Des milliers d'enregistrements de concerts captés clandestinement depuis les années 1980 sont progressivement mis en ligne sur Internet Archive. Cette initiative est portée par des bénévoles et donne accès gratuitement à des documents sonores jamais publiés officiellement.

Si vous étiez de ce monde avant les plateformes de streaming, et à l'époque des disquaires indépendants, alors peut-être vous souvenez-vous des bootlegs. Ces fameux enregistrements pirates étaient commercialisés sous le manteau lorsque la boutique était vide de clients. Ils permettaient de découvrir des morceaux officieux joués en concerts ou n'ayant pas été sélectionnés par les maisons de disques. Et bien, il y a de fortes chances que ces derniers aient été captés par Aadam Jacobs.
Les bootlegs deviennent des pièces historiques
Aadam Jacobs, 59 ans, surnommé le "Chicago tape guy", a capté plus de 10 000 concerts depuis 1984, principalement dans les clubs de Chicago mais aussi dans d'autres villes américaines. 40 ans plus tard, ces cassettes risquent de se dégrader. Il a donc accepté de confier sa collection à une équipe de bénévoles chargée de numériser, de classer et de diffuser ces enregistrements.
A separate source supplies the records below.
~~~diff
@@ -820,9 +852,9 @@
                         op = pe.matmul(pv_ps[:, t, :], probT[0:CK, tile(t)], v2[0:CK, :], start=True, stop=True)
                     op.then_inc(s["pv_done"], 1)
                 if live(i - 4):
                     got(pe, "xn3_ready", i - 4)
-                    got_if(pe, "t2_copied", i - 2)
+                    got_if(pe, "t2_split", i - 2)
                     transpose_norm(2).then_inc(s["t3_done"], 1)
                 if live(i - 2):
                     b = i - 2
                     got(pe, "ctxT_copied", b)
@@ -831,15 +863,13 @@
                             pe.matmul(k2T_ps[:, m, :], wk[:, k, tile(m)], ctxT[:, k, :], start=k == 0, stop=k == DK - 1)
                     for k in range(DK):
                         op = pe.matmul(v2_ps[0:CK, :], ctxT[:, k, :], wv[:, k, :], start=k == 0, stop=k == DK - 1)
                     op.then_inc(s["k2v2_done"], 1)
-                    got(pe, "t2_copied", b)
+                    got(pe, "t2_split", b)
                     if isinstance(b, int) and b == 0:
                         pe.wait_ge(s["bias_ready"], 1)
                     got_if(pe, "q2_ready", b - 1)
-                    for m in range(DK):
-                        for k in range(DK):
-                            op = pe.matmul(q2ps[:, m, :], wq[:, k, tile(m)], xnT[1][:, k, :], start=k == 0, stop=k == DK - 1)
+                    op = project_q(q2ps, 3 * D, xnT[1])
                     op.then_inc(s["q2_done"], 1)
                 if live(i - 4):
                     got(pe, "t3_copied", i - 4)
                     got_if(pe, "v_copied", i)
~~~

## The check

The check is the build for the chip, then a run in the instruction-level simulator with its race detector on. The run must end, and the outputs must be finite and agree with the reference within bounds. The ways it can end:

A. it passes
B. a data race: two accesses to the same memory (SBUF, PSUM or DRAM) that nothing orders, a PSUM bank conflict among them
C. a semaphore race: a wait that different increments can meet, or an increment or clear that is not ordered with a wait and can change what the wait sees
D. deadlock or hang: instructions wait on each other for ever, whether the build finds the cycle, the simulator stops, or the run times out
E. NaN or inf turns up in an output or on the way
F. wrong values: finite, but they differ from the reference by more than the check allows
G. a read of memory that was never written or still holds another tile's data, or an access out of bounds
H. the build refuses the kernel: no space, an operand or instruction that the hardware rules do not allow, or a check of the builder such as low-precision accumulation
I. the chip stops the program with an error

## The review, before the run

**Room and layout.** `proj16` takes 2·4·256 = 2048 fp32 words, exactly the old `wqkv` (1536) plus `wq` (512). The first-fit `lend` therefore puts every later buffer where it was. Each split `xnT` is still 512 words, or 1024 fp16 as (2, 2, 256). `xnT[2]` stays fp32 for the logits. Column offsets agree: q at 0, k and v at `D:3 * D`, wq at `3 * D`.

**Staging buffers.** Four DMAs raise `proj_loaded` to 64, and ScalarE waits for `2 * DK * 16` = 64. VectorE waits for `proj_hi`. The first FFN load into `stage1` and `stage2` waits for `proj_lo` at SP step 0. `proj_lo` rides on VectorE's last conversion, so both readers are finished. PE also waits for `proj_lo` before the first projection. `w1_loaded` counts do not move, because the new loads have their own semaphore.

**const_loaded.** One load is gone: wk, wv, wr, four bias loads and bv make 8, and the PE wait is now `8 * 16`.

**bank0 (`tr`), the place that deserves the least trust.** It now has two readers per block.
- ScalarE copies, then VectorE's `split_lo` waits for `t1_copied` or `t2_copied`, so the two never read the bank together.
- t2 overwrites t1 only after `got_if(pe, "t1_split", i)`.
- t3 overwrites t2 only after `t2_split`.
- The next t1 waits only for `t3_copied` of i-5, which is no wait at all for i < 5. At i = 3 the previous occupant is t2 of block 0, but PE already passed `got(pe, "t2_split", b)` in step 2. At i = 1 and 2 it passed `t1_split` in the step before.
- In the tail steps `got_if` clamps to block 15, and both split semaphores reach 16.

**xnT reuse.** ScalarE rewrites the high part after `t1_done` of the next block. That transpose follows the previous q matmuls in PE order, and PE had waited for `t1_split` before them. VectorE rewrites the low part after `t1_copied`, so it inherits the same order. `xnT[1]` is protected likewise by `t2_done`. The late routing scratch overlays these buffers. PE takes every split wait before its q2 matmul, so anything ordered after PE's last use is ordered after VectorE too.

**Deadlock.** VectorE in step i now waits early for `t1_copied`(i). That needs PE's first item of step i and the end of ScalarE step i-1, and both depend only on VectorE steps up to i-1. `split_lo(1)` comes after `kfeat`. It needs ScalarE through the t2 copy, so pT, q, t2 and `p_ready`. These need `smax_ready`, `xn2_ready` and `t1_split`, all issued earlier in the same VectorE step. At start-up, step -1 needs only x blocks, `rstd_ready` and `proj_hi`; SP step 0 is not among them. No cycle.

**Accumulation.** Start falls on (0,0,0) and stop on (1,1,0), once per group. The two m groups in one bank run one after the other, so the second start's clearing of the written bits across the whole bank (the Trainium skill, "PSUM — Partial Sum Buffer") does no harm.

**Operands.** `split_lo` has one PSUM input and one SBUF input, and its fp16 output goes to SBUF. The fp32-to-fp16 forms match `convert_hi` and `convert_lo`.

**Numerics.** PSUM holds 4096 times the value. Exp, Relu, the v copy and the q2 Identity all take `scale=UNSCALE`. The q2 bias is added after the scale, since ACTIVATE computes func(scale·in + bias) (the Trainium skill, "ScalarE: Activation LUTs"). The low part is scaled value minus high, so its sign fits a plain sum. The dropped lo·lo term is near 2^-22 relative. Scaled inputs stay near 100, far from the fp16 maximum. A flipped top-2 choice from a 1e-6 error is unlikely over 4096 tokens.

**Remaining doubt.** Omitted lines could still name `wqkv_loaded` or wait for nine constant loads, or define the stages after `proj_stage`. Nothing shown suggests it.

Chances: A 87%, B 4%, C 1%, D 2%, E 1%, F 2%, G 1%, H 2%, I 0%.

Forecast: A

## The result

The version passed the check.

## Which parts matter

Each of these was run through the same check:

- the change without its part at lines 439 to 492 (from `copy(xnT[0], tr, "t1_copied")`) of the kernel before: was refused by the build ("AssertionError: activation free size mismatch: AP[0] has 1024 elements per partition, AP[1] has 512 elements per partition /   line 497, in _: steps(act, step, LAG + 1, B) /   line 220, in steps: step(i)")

Dans les années 80, Aadam Jacobs glissait discrètement son enregistreur dans sa veste pour capter des concerts. Il a par exemple assisté à ceux de Nirvana dans des clubs de Chicago plus de deux ans avant que le groupe ne s'impose auprès du grand public avec l'album "Nevermind" en 1991. Ces prises de son ont été réalisées avant la notoriété des artistes, dans des salles modestes et avec du matériel amateur. Elles donnent donc à la collection une dimension documentaire venant compléter les enregistrements officiels.
Cette collection ne passera pas inaperçue aux fans de rock. On y retrouve Sonic Youth, R.E.M., Phish, Tracy Chapman (captée dès 1988), Liz Phair, Hüsker Dü, The Cure, Depeche Mode, Pavement ou encore Neutral Milk Hotel, pour un total estimé à environ 30 000 sets de plus de 3 000 artistes différents. Jacobs a commencé à enregistrer dès l'adolescence en captant des émissions radio, avant de se tourner vers les concerts en améliorant progressivement son équipement.
On s'en doute, la numérisation représente un travail chronophage. Chaque cassette doit être lue en temps réel sur une platine vintage. C'est la seule manière de convertir le signal audio analogique en fichier numérique, sans accélération ni raccourci possible. Le processus se découpe en plusieurs étapes : le catalogage, le transfert, la préparation des métadonnées, le mixage et le mastering, puis la validation finale avant mise en ligne.
Le bénévole Brian Emerick récupère chaque mois des cartons entiers de bandes chez Jacobs pour effectuer cette conversion. Les fichiers sont ensuite traités par une dizaine de bénévoles répartis entre les États-Unis, le Royaume-Uni et l'Allemagne, qui nettoient le son, identifient les morceaux, reconstituent les setlists et ajoutent les métadonnées permettant de classer et retrouver chaque enregistrement.
Environ 2 500 enregistrements sont déjà accessibles en streaming et en téléchargement gratuit sur archive.org. Brian Emerick estime avoir traité au moins 5 500 cassettes depuis fin 2024, et le projet devrait s'étaler sur encore plusieurs années avant que la totalité des bandes soit disponible.